- Task instructions -
Pick out all lines with the word "stop" from the records that follow.

START Source information

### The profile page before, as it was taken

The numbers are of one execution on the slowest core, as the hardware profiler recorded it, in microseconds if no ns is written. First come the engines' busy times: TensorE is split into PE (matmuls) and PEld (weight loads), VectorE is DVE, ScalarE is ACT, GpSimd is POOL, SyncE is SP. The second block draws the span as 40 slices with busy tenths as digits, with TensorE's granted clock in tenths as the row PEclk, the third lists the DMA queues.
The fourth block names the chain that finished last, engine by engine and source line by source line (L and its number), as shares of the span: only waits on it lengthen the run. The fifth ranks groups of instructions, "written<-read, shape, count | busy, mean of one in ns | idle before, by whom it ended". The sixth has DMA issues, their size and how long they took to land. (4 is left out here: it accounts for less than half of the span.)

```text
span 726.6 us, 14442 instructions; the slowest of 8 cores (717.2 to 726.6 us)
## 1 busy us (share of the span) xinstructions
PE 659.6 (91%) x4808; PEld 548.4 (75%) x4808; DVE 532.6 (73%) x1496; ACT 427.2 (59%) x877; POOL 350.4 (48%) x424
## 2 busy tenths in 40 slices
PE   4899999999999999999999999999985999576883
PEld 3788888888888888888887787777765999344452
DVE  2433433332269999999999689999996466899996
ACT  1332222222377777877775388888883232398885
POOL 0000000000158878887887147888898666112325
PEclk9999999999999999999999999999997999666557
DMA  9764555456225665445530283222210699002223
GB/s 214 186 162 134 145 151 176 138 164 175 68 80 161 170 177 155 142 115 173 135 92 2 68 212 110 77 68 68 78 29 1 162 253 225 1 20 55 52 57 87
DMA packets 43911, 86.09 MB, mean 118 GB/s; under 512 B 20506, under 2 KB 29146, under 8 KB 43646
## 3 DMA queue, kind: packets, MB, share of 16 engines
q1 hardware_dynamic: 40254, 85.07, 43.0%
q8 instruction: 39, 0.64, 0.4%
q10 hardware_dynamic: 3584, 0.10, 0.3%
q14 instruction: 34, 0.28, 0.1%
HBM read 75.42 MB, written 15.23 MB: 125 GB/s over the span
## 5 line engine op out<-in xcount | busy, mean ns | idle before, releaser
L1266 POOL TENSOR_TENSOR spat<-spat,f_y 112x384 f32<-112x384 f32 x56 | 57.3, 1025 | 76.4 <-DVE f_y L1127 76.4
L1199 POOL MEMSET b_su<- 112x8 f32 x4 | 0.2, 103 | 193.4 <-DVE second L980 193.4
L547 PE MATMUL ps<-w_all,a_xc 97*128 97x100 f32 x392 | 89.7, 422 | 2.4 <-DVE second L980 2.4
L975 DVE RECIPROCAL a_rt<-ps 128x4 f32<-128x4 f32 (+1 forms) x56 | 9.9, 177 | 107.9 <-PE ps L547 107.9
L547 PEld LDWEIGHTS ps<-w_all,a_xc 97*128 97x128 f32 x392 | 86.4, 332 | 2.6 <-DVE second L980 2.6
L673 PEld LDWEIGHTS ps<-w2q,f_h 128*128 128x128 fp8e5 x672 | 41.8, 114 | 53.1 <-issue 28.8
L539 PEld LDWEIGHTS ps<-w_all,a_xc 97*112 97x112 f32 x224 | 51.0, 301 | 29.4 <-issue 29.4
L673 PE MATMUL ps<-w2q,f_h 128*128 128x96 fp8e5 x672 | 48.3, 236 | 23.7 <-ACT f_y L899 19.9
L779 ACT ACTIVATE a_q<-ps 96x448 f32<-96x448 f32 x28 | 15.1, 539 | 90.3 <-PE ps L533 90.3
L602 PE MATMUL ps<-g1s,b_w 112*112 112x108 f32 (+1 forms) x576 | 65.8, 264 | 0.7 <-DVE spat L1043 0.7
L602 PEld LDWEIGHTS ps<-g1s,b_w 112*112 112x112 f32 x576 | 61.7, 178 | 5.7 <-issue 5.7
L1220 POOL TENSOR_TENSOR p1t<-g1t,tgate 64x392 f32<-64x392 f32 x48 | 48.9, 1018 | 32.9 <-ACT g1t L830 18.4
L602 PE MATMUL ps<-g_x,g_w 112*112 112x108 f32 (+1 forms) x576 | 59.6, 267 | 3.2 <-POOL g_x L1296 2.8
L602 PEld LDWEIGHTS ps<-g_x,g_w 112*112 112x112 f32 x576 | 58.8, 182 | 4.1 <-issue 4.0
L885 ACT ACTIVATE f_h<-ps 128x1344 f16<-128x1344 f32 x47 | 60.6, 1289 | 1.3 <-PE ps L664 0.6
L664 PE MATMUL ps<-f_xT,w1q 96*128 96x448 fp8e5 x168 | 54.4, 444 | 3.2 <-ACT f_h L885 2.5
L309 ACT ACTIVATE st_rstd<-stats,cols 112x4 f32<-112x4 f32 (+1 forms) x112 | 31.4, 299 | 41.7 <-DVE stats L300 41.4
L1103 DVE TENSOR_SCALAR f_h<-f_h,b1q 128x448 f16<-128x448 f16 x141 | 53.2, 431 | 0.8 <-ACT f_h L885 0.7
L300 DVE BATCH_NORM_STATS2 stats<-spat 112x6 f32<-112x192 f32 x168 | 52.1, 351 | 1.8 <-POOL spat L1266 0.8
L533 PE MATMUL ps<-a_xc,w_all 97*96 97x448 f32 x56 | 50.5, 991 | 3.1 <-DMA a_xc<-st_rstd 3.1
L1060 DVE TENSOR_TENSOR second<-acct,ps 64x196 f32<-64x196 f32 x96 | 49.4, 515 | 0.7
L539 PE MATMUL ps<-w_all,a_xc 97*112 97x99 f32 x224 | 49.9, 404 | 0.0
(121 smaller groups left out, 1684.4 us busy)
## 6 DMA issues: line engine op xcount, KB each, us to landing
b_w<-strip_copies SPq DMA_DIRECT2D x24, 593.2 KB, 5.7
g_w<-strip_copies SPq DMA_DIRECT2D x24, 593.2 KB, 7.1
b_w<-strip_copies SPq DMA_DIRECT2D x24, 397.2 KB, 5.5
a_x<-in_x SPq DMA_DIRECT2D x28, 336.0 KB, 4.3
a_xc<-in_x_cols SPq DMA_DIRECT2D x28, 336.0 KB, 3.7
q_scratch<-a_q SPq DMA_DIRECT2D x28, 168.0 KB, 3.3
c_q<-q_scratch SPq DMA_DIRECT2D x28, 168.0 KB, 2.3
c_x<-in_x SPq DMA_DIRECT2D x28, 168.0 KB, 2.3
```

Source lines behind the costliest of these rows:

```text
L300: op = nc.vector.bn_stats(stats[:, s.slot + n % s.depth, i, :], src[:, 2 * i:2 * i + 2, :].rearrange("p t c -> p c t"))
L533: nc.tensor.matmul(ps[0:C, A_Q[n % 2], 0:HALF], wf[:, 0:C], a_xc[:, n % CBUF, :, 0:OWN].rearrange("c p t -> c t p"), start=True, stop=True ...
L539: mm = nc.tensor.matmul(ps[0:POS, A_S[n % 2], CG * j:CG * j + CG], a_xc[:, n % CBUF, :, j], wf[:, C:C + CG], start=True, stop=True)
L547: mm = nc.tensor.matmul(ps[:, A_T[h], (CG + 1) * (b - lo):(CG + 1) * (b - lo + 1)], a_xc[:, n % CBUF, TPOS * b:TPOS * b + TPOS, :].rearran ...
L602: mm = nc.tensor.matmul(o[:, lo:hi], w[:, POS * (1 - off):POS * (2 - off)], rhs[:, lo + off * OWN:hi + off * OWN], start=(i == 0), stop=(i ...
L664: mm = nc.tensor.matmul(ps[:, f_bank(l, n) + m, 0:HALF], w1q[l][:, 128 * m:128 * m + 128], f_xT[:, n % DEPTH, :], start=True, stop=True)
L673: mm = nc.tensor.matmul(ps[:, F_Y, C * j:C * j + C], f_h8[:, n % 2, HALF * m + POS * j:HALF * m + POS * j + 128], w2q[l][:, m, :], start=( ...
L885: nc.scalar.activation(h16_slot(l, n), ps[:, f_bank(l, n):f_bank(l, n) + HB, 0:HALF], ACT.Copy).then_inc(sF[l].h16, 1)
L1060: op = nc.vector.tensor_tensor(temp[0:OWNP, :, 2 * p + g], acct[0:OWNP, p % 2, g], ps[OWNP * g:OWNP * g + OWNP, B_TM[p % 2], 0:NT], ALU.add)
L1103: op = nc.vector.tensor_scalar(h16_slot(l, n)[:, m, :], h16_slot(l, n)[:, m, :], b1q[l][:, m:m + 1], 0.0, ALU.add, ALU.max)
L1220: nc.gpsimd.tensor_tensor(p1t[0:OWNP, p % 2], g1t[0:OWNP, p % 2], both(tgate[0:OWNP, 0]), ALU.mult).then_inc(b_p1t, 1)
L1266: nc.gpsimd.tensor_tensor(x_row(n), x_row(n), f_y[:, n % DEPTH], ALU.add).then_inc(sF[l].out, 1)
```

END Source information

- Output -
L533: nc.tensor.matmul(ps[0:C, A_Q[n % 2], 0:HALF], wf[:, 0:C], a_xc[:, n % CBUF, :, 0:OWN].rearrange("c p t -> c t p"), start=True, stop=True ...
L539: mm = nc.tensor.matmul(ps[0:POS, A_S[n % 2], CG * j:CG * j + CG], a_xc[:, n % CBUF, :, j], wf[:, C:C + CG], start=True, stop=True)
L602: mm = nc.tensor.matmul(o[:, lo:hi], w[:, POS * (1 - off):POS * (2 - off)], rhs[:, lo + off * OWN:hi + off * OWN], start=(i == 0), stop=(i ...
L664: mm = nc.tensor.matmul(ps[:, f_bank(l, n) + m, 0:HALF], w1q[l][:, 128 * m:128 * m + 128], f_xT[:, n % DEPTH, :], start=True, stop=True)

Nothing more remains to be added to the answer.